Staten’s latest book, “Do Bald Men Get Half-Price Haircuts,” takes readers on a trip down Main Street to the old time barbershop. Unlike the style salons sprinkled along suburban boulevards and strip malls across the country, the barbershop community has remained a relatively unchanged classic of American culture.
According to Staten, the barbershop is still the “community center,” where folks gather to discuss everything from politics to stock car racing, or just to catch up on local gossip.
While researching his book, Staten visited barbershops across the country. One of the favorites he describes in the book is that of his personal barber, Wib Scarboro. Wib’s Barbershop is located on Fifth Street in downtown Louisville. Wib has been cutting hair and spinning yarns for the past 46 years.
According to Wib, his customers tend to stick around for the company long after their hair has been swept from the floor. “It’s just an old time barbershop,” explains Wib, who says that Staten was inspired by the friendly community atmosphere he found there.
Staten admits that Wib’s is just what he was looking for in a barbershop when he wandered through the door several years ago, and in his book he gives plenty of credit to Wib, whom he says “taught me how a barbershop works.”

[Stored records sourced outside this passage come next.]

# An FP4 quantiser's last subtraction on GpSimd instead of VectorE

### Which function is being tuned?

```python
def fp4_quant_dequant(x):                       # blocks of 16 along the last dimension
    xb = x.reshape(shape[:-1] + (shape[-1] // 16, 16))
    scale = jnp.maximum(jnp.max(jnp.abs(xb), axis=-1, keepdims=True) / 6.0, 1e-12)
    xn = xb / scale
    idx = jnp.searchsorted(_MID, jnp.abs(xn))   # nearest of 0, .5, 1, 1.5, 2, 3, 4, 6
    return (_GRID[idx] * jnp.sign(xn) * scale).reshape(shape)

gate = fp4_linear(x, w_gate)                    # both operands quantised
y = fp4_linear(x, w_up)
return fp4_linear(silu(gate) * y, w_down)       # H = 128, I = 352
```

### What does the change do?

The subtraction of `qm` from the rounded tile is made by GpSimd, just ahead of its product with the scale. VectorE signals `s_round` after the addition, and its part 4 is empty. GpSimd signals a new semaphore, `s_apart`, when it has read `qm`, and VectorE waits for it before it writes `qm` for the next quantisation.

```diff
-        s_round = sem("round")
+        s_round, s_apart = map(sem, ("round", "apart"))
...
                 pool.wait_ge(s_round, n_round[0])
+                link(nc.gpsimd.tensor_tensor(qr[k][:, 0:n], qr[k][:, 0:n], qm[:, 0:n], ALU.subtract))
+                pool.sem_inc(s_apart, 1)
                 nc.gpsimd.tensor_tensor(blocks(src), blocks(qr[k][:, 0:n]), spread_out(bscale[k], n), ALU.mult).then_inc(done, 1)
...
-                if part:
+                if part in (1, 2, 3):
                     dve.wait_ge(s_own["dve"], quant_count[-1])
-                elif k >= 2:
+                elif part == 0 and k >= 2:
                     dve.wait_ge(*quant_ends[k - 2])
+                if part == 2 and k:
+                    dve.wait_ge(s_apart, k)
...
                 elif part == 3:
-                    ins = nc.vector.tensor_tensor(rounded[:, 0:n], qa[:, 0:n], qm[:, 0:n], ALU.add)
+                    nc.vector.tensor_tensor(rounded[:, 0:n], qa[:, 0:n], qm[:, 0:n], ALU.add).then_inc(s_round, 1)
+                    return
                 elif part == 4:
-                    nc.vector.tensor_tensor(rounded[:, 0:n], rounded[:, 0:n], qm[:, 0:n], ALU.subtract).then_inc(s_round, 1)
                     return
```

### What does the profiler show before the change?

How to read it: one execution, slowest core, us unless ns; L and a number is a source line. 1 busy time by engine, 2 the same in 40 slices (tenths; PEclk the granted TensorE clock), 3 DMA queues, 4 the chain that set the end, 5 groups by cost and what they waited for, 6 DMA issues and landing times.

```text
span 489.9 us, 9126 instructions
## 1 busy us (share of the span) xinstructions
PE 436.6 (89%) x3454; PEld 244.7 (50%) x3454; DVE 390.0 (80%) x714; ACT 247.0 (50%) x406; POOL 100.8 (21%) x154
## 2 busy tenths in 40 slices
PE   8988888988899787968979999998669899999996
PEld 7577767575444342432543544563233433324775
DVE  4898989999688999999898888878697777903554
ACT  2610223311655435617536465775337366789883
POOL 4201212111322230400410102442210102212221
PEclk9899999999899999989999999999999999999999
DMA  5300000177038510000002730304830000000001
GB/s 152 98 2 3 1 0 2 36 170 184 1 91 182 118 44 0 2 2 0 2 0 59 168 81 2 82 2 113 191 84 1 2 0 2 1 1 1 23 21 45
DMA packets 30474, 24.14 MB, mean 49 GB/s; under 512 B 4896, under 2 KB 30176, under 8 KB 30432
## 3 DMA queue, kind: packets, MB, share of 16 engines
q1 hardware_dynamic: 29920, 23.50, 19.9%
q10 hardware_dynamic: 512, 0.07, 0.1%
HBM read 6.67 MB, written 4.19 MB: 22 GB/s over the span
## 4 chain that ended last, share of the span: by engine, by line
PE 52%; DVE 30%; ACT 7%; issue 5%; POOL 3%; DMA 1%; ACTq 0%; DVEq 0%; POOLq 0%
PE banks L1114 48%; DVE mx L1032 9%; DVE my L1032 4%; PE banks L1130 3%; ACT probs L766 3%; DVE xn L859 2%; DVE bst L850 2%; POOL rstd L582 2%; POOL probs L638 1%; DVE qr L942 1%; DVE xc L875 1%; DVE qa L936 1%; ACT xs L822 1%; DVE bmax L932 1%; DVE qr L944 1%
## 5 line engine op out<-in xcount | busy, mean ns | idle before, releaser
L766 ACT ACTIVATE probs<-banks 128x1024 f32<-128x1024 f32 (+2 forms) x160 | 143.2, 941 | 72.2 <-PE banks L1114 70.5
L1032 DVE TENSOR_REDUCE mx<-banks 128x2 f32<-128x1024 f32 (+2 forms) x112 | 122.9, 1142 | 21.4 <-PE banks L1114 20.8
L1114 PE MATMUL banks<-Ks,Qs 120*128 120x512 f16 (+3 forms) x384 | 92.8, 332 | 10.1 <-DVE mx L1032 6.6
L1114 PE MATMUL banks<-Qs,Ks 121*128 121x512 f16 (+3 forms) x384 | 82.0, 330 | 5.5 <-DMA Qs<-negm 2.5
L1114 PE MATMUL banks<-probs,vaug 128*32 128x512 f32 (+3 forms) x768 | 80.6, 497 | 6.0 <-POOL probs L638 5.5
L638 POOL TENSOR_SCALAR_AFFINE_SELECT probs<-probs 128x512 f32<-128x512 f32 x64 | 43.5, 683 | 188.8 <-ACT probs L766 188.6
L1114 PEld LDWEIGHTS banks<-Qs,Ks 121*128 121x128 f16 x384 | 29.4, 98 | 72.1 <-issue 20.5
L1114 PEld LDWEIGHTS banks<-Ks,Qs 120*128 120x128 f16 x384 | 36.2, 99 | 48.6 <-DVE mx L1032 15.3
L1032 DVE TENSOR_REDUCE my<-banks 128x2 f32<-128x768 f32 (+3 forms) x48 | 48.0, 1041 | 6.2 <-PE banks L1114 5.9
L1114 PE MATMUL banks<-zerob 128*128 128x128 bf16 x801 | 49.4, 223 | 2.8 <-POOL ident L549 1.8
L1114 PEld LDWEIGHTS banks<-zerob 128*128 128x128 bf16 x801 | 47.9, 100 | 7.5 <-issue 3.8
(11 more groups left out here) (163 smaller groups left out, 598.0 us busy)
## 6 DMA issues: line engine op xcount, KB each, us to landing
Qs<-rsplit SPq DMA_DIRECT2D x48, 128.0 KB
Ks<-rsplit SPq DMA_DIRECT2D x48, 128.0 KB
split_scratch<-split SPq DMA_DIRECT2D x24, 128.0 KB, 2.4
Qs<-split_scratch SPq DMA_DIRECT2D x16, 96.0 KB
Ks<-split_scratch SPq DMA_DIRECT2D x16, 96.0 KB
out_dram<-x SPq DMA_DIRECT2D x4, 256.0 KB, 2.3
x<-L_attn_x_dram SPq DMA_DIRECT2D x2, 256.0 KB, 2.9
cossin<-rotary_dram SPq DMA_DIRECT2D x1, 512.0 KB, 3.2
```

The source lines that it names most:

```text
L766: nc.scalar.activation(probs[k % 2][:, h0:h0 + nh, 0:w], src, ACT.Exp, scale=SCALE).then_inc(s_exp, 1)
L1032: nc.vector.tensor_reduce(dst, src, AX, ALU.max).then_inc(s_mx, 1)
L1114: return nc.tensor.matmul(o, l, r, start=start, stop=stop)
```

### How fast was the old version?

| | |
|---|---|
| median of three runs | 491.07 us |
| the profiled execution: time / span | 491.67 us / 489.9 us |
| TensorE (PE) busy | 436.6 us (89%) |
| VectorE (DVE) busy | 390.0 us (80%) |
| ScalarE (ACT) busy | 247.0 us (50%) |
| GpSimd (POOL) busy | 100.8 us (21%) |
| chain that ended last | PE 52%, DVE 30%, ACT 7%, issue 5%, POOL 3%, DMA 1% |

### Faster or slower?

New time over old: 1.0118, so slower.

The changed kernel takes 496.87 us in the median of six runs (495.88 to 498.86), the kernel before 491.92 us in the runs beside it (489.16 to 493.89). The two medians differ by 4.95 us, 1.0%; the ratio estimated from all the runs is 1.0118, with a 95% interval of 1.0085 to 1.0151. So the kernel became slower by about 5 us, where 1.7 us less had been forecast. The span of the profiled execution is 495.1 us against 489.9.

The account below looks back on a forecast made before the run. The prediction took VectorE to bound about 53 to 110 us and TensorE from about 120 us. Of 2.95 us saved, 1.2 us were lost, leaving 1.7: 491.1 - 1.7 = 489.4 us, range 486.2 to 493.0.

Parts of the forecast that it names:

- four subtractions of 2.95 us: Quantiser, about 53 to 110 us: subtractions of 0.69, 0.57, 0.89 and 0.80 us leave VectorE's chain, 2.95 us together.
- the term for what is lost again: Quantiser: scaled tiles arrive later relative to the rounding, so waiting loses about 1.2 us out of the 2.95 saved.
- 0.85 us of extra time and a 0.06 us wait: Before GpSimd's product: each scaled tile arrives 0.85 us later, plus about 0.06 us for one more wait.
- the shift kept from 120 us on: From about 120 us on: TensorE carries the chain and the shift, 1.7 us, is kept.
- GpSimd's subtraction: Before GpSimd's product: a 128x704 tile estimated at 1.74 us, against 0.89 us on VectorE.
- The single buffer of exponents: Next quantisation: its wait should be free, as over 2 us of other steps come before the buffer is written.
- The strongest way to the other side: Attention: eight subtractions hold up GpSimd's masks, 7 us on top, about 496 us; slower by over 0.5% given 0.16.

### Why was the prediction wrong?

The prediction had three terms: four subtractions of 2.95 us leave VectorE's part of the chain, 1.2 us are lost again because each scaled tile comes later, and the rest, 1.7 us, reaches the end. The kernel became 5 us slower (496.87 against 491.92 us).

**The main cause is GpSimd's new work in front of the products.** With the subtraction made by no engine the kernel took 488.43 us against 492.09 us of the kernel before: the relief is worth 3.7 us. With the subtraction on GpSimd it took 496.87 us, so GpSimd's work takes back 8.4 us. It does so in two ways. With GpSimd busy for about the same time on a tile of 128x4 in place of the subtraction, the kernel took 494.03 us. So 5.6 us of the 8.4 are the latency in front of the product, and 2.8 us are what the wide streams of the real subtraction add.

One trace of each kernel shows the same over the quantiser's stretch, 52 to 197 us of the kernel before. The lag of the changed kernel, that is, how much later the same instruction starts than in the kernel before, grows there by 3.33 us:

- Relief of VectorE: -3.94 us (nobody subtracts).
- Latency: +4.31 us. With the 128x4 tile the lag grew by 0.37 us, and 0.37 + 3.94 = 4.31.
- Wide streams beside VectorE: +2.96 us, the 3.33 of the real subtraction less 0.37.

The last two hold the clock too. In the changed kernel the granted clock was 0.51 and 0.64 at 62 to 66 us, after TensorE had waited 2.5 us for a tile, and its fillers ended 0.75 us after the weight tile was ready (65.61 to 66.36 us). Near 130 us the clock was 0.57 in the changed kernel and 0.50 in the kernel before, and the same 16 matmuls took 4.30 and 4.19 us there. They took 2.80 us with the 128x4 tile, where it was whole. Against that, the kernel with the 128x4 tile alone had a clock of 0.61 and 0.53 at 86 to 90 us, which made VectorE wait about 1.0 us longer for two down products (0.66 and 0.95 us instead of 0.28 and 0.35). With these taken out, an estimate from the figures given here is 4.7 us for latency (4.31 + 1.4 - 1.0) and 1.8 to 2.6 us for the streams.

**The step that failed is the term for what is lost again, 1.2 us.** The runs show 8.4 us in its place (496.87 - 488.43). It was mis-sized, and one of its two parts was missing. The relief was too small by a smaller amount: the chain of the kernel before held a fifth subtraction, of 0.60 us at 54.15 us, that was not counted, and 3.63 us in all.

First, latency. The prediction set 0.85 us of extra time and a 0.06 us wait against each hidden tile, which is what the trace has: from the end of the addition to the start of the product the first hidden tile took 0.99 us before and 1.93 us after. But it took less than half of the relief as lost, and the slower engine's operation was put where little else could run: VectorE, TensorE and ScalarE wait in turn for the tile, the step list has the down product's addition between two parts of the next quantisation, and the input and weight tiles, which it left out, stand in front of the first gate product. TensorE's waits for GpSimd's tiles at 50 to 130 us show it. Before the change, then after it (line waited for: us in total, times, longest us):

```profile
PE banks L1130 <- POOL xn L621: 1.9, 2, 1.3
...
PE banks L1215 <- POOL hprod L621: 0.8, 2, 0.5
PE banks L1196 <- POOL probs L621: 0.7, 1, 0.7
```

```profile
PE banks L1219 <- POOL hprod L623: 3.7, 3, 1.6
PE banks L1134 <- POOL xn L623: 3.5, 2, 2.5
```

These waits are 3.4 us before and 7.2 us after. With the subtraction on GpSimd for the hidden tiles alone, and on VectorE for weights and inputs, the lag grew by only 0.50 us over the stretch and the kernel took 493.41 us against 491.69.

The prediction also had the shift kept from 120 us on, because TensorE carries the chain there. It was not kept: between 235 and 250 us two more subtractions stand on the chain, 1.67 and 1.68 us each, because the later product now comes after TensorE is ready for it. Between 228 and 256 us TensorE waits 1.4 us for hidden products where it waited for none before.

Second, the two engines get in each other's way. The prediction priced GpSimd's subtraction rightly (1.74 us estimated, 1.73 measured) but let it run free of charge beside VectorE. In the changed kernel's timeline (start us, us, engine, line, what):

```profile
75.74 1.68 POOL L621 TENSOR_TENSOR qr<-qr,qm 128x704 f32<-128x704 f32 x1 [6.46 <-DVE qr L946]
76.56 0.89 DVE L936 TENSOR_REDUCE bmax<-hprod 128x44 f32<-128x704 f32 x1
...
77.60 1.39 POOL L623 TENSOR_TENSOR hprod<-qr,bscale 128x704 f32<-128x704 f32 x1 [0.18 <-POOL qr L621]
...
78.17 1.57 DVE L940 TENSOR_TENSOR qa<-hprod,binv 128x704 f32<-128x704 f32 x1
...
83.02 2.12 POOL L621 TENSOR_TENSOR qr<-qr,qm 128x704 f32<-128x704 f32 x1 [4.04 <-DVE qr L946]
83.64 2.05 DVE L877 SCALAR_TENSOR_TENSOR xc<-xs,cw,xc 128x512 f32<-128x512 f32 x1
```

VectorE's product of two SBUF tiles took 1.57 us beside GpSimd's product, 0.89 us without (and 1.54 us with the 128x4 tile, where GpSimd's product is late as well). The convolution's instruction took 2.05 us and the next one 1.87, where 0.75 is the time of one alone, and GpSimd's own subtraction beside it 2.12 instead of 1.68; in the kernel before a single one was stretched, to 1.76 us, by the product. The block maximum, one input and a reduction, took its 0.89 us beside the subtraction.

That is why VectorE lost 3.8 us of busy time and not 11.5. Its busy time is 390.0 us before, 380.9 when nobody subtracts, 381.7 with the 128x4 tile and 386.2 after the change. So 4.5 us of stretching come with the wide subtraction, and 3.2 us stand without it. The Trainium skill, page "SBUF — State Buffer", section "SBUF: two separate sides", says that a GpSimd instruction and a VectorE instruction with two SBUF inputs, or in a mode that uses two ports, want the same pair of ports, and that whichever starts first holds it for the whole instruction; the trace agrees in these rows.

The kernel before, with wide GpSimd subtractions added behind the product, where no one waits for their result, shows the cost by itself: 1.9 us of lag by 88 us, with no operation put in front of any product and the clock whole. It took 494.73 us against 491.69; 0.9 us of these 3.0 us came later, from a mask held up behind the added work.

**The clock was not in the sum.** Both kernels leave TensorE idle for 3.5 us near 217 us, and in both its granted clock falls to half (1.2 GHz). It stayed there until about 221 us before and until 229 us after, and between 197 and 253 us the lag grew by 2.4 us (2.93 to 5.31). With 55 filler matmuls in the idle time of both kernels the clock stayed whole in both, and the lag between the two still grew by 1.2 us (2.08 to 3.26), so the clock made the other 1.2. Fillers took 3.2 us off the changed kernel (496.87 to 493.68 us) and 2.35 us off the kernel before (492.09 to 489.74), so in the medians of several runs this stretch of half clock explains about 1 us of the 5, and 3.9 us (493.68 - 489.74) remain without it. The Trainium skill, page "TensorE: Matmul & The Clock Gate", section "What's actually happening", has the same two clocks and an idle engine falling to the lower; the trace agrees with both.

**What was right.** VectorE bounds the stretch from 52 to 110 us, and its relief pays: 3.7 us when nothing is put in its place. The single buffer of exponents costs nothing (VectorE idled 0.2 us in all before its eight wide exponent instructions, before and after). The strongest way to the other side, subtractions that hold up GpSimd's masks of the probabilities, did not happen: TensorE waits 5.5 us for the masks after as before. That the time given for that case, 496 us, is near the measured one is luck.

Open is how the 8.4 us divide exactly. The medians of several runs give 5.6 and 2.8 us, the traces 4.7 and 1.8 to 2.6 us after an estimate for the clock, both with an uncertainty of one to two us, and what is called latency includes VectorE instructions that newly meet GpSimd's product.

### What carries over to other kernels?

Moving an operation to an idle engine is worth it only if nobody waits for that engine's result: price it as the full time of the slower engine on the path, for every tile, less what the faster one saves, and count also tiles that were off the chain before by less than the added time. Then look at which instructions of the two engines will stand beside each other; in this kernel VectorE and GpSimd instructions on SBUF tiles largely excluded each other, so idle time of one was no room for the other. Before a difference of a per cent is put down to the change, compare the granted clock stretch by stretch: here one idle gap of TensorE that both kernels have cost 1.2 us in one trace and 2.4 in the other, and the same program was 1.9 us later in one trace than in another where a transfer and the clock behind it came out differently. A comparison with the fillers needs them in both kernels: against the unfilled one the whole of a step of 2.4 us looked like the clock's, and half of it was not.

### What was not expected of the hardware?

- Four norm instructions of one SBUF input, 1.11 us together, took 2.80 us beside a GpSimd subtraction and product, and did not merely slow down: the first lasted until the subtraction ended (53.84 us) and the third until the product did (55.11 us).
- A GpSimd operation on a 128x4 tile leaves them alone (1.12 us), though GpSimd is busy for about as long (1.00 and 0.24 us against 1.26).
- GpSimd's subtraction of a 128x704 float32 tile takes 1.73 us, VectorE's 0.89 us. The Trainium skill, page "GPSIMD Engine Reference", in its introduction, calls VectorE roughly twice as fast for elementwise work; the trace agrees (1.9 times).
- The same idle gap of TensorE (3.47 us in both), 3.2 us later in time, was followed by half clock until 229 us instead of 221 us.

Staten lives in Oldham County with his wife, Judy. He teaches a writing class at the University of Louisville and is currently working on his next book, due out in April 2003. This time, Staten plans to probe the wonders of America’s favorite pastime, baseball, and in his unique and witty manner explain a few of the less-known facts and interesting stories behind the sport.
In the meantime, his weekly video news column, “On the Tube,” can be found in the Saturday issue of the Courier-Journal. And if you happen to wander into Wib’s Barbershop, you might see him occupying a chair, if not for a cut, at least for the company.